• **THE PROBLEM**:
Retype, exactly as they appear below, the lines between the line holding "Prior Instruction I-7361" and the line holding "Current Instruction I-7365", both ends included.

-------- SOURCE MATERIAL

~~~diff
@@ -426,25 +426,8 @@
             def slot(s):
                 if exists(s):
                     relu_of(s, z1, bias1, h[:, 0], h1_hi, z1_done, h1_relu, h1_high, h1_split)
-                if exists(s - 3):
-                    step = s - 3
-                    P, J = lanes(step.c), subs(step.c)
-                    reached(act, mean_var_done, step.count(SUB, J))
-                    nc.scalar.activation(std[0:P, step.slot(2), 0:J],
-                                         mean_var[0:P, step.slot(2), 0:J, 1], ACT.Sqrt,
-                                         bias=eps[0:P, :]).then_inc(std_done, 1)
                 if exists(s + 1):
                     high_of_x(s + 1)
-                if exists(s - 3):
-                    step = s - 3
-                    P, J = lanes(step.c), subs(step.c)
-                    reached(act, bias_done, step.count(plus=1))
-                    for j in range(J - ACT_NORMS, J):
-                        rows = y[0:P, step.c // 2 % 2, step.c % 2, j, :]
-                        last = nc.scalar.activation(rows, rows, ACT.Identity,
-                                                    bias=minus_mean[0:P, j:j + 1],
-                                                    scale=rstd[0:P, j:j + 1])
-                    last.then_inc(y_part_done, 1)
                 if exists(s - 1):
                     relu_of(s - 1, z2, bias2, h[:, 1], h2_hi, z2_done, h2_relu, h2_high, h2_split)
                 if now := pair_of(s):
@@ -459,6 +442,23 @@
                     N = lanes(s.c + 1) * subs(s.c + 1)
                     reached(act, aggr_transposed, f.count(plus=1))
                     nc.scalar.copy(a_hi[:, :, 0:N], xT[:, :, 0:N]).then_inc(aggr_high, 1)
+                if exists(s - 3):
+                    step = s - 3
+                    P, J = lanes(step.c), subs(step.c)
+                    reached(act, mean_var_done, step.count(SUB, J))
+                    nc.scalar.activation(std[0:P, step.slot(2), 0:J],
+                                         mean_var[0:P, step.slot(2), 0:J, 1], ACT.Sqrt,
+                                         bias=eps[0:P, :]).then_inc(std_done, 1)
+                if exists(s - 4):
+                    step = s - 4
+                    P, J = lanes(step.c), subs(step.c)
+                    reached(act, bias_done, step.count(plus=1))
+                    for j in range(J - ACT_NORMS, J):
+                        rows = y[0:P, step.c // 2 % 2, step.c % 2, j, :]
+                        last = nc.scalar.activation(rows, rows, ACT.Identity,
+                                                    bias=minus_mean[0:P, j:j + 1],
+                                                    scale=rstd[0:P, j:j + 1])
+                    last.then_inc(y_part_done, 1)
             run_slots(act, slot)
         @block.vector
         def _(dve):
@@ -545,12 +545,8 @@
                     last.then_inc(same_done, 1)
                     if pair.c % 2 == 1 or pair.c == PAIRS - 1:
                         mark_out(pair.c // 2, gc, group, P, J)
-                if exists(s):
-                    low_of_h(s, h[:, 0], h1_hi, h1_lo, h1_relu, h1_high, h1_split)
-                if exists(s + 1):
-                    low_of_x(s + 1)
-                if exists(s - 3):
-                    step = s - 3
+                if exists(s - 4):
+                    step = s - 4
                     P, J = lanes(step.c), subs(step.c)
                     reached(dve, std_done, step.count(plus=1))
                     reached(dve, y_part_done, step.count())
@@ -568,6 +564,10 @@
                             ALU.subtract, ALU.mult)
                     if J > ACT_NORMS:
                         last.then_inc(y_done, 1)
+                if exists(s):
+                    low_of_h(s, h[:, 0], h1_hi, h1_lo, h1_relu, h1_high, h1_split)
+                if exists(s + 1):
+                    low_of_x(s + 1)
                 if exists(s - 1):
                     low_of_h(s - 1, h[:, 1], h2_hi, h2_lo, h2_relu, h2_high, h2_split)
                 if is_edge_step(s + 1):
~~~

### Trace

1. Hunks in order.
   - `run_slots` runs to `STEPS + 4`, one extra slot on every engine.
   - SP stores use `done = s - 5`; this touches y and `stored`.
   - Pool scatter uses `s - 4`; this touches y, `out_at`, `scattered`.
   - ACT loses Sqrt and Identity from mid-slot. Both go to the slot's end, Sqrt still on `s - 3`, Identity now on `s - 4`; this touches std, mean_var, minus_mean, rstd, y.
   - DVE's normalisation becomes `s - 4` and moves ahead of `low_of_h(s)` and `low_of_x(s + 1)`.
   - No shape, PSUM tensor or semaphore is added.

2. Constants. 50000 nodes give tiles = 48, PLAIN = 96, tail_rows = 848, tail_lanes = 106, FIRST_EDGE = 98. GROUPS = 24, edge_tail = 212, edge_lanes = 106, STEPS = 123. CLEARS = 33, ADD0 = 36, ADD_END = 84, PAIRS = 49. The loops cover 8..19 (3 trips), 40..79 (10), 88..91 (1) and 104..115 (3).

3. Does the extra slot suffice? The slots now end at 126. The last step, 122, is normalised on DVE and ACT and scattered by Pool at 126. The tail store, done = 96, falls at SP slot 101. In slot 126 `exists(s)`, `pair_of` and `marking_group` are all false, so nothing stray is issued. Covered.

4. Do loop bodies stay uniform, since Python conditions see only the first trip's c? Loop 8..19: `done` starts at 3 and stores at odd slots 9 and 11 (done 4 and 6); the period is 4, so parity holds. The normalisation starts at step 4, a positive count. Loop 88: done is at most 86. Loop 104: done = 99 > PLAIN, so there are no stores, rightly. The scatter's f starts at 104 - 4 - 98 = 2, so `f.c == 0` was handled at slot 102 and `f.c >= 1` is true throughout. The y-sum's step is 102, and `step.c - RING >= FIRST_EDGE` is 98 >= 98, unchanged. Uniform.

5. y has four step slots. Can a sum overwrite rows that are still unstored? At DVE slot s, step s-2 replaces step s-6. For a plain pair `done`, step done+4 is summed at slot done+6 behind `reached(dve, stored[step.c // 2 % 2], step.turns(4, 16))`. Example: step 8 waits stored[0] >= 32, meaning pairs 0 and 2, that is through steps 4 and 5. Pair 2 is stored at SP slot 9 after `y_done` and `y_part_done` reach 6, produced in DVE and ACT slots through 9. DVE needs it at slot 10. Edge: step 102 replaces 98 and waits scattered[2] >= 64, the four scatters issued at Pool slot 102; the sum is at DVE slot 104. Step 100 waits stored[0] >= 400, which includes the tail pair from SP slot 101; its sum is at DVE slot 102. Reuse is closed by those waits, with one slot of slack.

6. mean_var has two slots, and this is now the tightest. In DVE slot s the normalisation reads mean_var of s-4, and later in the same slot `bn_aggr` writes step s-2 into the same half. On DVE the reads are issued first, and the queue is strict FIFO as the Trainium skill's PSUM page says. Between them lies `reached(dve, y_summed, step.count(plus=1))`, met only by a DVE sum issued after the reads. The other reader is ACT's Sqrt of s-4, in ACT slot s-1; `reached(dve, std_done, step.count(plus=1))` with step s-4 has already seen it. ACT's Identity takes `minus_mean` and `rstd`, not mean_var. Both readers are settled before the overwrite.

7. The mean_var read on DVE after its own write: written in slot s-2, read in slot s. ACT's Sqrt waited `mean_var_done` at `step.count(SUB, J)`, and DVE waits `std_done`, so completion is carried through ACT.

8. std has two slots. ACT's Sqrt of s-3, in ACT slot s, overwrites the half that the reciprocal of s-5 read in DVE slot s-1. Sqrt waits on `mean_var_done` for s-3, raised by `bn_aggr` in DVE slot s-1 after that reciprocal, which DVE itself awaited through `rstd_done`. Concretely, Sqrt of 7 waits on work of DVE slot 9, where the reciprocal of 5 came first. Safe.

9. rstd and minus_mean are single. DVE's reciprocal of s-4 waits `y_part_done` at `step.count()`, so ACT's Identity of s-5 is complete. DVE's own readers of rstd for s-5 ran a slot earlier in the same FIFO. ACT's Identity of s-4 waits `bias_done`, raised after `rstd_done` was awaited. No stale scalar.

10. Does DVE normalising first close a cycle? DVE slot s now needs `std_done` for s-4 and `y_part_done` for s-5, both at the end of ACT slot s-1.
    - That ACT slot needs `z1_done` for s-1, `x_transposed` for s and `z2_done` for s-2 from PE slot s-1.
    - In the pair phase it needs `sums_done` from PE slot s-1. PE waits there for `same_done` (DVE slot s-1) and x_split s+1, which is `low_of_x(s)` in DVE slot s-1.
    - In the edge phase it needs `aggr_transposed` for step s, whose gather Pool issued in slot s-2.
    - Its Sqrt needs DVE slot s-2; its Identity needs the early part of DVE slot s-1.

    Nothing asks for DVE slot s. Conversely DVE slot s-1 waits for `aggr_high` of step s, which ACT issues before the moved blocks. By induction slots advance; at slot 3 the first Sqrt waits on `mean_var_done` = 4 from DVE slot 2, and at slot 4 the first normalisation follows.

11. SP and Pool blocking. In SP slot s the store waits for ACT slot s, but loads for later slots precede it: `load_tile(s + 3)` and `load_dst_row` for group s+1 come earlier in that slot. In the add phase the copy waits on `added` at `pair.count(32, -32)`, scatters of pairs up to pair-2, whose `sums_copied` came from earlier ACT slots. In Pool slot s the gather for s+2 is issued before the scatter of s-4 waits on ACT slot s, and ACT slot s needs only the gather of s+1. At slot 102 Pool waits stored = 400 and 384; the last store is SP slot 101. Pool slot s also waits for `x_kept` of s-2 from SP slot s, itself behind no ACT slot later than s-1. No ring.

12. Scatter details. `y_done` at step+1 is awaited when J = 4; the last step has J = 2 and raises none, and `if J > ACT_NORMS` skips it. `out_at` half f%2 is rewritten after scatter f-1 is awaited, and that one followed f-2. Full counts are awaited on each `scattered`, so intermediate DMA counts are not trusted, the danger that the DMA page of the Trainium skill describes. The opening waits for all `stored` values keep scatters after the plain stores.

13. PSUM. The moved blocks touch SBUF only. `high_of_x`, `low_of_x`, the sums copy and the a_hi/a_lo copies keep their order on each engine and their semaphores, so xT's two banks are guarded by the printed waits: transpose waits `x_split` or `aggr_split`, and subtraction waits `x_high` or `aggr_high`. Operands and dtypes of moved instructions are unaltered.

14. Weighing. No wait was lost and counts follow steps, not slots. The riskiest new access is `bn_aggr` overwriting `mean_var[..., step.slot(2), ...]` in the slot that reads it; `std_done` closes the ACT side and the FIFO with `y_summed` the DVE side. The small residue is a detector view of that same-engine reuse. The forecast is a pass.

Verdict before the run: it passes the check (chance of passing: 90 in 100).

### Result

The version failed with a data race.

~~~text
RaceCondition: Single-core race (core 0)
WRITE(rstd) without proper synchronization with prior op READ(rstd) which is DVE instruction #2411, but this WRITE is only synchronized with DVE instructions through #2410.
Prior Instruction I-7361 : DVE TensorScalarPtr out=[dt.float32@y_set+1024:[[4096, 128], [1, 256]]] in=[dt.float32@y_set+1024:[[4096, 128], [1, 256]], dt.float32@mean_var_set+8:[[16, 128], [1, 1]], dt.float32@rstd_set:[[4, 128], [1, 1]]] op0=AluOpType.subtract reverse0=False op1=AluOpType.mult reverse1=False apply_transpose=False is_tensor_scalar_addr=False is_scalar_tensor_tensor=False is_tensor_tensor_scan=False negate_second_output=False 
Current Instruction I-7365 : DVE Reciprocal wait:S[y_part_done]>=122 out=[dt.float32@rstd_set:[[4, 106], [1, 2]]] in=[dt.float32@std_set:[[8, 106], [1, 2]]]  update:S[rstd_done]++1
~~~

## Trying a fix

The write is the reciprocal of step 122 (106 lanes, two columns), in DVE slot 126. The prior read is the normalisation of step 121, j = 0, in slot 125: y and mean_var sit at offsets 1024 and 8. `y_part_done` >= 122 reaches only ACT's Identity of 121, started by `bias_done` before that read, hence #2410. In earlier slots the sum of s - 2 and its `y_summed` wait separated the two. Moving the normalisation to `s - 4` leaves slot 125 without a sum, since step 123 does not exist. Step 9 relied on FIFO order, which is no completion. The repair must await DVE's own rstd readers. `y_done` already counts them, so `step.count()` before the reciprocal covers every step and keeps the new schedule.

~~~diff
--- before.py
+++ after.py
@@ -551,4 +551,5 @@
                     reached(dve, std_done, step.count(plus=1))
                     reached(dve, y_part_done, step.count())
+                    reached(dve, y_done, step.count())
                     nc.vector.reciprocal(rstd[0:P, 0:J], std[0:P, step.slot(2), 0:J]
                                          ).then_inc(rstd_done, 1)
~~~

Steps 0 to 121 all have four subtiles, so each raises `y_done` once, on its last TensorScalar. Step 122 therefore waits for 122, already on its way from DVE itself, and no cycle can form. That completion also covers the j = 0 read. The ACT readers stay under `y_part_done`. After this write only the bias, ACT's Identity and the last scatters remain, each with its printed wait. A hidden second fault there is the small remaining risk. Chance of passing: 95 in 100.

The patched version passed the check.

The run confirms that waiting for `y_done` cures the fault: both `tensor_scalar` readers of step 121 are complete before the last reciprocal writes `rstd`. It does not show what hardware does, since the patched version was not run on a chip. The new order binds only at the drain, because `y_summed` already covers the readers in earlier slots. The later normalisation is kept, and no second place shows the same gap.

----------------

• **RESPONSE**:
Prior Instruction I-7361 : DVE TensorScalarPtr out=[dt.float32@y_set+1024:[[4096, 128], [1, 256]]] in=[dt.float32@y_set+1024:[[4096, 128], [1, 256]], dt.float32@mean_var_set+8:[[16, 128], [1, 1]], dt.float32@rstd_set:[[4, 128], [1, 1]]] op0=AluOpType.subtract reverse0=False op1=AluOpType.mult reverse1=False apply_transpose=False is_tensor_scalar_addr=False is_scalar_tensor_tensor=False is_tensor_tensor_scan=False negate_second_output=False 
Current Instruction I-7365 : DVE Reciprocal wait:S[y_part_done]>=122 out=[dt.float32@rstd_set:[[4, 106], [1, 2]]] in=[dt.float32@std_set:[[8, 106], [1, 2]]]  update:S[rstd_done]++1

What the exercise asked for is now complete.